Over 20+ years ago I embarked into the educational adventure of learning how Microsoft's 25 letter product key system worked (before it used Internet to activate). The result of that work was a C++ Builder application back in 2001. I have decided to resurrect this old project back to life in Visual Studio 2022 / .NET Framework 4.7.2 and share it with the community -strictly for educational purposes.
This application can:
- Evaluate if a product key for old Microsoft products is valid.
- Show you the different components / data included in the key
- Let you create your own key system and generate your own keys for it -in fact I used to have a license to this program created by this program!
- Help you learn -together with the sources- the inner workings of the 25-product-key algorithm
Disclaimer: It will NOT generate you valid product keys unless you can enter Microsoft private keys used to generate product keys -which I never had and to my knowledge Microsoft never published. Therefore, it cannot be used to pirate software. Furthermore, all products targeted are already far beyond their "End of Life" date.
Ambitious consists of two projects:
- AmbitiousLib: The main library project in C++ that contains the product key algorithms -including elliptic curves and SHA-1
- Ambitious: The C# frontend project in .NET 4.7.2.
- Windows 98 first and second edition
- Windows Me
- Windows 2000 (multiple versions)
- Windows XP Pro
- Office 2000 Full and upgrade
- Office XP Pro
- Visual Studio .NET (first version)
- IE5 Admin kit
Microsoft 25 character product keys are fascinating. Had I known how complex they were, I would not have started this project back then.

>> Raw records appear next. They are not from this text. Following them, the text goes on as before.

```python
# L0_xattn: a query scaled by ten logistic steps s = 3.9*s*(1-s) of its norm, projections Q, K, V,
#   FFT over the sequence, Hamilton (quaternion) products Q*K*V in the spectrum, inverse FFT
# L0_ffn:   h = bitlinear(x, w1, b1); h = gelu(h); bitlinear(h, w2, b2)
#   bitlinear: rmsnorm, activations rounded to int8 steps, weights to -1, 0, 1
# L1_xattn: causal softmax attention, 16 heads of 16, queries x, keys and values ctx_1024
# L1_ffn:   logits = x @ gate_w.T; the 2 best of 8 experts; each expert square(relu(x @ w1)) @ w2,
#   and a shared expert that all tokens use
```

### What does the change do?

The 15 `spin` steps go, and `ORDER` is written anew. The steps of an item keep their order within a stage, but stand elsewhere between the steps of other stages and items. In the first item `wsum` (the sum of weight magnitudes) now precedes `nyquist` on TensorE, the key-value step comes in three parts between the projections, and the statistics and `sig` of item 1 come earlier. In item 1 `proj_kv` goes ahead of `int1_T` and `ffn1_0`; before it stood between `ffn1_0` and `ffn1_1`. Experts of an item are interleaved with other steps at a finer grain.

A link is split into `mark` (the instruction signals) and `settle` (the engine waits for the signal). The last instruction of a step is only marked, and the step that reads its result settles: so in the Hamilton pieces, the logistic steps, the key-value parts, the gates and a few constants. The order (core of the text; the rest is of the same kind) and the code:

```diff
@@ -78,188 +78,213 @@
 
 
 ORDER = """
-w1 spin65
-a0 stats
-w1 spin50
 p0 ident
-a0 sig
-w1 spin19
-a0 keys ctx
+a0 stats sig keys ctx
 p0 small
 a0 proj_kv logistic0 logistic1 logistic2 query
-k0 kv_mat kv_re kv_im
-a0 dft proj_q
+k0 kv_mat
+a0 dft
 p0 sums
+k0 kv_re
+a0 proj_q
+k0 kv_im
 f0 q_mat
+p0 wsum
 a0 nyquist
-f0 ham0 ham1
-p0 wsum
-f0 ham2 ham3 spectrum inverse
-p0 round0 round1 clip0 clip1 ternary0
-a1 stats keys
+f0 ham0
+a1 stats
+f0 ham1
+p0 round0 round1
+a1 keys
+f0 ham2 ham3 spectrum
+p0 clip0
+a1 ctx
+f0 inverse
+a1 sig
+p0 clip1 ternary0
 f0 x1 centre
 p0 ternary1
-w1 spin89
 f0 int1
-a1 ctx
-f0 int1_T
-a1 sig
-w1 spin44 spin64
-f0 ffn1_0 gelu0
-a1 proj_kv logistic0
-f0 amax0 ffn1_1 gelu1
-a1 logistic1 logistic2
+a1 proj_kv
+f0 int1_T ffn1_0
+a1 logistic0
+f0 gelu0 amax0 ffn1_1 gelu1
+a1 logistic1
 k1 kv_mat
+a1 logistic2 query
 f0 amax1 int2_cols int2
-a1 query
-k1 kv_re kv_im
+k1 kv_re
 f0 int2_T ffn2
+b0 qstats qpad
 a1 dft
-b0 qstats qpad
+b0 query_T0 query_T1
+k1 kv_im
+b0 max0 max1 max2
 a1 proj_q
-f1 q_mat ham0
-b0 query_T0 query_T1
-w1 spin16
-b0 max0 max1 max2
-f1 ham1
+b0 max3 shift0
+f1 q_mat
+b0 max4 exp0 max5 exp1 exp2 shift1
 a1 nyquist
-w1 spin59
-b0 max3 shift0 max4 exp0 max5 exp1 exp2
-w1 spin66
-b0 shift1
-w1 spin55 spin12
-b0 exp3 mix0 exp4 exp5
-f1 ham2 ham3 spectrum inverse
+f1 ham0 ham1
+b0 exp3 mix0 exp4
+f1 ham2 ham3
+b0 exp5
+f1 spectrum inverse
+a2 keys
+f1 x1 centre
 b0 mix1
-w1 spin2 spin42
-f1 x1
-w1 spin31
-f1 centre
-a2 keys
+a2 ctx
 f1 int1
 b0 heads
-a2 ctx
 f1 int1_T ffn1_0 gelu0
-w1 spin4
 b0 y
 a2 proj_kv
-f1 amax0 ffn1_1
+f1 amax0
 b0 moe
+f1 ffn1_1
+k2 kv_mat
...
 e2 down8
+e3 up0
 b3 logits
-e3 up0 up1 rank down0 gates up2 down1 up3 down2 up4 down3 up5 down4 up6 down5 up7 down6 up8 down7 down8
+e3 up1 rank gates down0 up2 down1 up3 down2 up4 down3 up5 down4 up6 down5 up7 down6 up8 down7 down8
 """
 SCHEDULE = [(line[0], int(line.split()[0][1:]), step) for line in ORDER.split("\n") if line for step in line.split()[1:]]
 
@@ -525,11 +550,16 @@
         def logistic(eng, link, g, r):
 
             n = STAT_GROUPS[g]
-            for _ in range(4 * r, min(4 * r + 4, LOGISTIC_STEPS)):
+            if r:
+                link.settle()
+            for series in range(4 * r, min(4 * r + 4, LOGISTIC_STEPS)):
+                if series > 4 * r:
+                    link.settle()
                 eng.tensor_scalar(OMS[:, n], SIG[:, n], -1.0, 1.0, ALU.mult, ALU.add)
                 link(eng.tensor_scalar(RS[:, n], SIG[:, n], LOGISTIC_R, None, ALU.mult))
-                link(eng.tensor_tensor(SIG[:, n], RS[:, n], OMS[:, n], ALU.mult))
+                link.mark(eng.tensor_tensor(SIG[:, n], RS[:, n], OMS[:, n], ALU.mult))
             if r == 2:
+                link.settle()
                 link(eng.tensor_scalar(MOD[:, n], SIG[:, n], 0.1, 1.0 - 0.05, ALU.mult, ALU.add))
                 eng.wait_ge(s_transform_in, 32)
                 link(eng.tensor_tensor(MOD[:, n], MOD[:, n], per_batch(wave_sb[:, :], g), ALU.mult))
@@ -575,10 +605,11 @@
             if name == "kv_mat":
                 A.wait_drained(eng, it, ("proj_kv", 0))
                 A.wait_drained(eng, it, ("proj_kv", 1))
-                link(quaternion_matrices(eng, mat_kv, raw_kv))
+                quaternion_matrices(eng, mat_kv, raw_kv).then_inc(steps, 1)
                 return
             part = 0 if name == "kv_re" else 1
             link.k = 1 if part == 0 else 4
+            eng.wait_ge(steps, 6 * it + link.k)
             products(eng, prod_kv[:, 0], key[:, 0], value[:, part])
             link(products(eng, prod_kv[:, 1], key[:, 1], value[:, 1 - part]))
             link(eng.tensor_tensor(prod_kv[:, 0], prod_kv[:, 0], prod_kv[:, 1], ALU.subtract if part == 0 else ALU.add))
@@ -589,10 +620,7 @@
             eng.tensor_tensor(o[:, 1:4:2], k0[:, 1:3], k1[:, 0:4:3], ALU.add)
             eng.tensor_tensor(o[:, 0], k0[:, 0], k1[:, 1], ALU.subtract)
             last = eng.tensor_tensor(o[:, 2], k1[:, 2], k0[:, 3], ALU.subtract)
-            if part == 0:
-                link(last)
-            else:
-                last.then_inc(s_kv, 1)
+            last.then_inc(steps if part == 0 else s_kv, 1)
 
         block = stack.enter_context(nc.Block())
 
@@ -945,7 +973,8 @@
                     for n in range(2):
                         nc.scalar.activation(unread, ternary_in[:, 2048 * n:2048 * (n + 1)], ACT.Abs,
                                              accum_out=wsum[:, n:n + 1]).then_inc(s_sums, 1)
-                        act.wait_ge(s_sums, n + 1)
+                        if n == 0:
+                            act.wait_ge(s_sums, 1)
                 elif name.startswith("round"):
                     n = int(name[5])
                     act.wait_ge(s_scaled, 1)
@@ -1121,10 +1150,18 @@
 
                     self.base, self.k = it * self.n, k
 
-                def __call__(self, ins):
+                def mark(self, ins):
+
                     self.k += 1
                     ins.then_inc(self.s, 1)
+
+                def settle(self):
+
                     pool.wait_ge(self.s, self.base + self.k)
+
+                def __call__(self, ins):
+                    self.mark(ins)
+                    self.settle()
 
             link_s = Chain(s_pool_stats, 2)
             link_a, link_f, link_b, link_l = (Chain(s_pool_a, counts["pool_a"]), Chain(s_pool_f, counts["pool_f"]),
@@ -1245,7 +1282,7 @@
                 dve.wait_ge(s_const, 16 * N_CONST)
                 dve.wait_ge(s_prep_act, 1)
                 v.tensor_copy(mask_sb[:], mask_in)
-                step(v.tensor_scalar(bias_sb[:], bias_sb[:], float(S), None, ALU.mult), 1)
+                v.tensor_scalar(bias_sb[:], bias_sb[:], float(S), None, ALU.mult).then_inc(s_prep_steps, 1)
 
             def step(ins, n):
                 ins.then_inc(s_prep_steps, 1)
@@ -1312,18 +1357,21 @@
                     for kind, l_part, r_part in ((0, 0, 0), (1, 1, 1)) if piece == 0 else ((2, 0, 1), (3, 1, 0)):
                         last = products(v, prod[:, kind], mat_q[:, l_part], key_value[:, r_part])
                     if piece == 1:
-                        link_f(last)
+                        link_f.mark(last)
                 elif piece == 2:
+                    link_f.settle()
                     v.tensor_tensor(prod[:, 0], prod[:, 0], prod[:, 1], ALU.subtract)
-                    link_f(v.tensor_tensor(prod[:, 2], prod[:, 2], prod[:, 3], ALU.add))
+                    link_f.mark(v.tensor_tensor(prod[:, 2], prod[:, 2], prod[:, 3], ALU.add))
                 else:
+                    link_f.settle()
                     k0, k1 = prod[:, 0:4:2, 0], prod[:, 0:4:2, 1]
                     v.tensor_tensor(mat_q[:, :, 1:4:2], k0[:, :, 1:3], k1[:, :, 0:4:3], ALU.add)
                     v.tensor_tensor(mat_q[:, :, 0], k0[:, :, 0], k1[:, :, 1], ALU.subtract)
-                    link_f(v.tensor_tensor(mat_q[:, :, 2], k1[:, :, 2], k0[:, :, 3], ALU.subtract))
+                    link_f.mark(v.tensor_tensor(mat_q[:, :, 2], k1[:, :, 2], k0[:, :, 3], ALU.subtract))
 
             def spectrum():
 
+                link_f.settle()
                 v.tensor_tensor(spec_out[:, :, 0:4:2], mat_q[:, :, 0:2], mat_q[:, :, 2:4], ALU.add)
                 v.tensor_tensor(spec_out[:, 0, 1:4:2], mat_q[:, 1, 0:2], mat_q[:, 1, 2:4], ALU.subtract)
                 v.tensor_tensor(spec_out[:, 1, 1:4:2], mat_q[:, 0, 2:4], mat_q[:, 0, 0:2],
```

They are basically an incredibly HUGE number coded in base 24 (so 25 to the power of 24!!). Why base 24? Because it can only contain any of these 24 characters/numbers: BCDFGHJKMPQRTVWXY2346789. It was avoiding digits and letters that could be confused like 1 and L, or 5 and E.
Product keys are generated using an Elliptic Curve Digital Signature Algorithm (ECDSA) and a Secure Hash Algorithm (SHA-1) -which are topics strongly recommended to learn about if you are trying to understand how these keys work. Public keys (required to validate the keys) can be found inside the target product files, while private keys (also required to create new keys) are only known to Microsoft -though you can create your own key systems with your own private and public keys with this application -for your own software.
What was particularly puzzling when trying to find a way to generate new keys, is that SHA-1 is an irreversible algorithm -it reduces a big number into a smaller signature -and yet that irreversible signature is compared back to part of the source product key that was used to calculate that signature in the first place!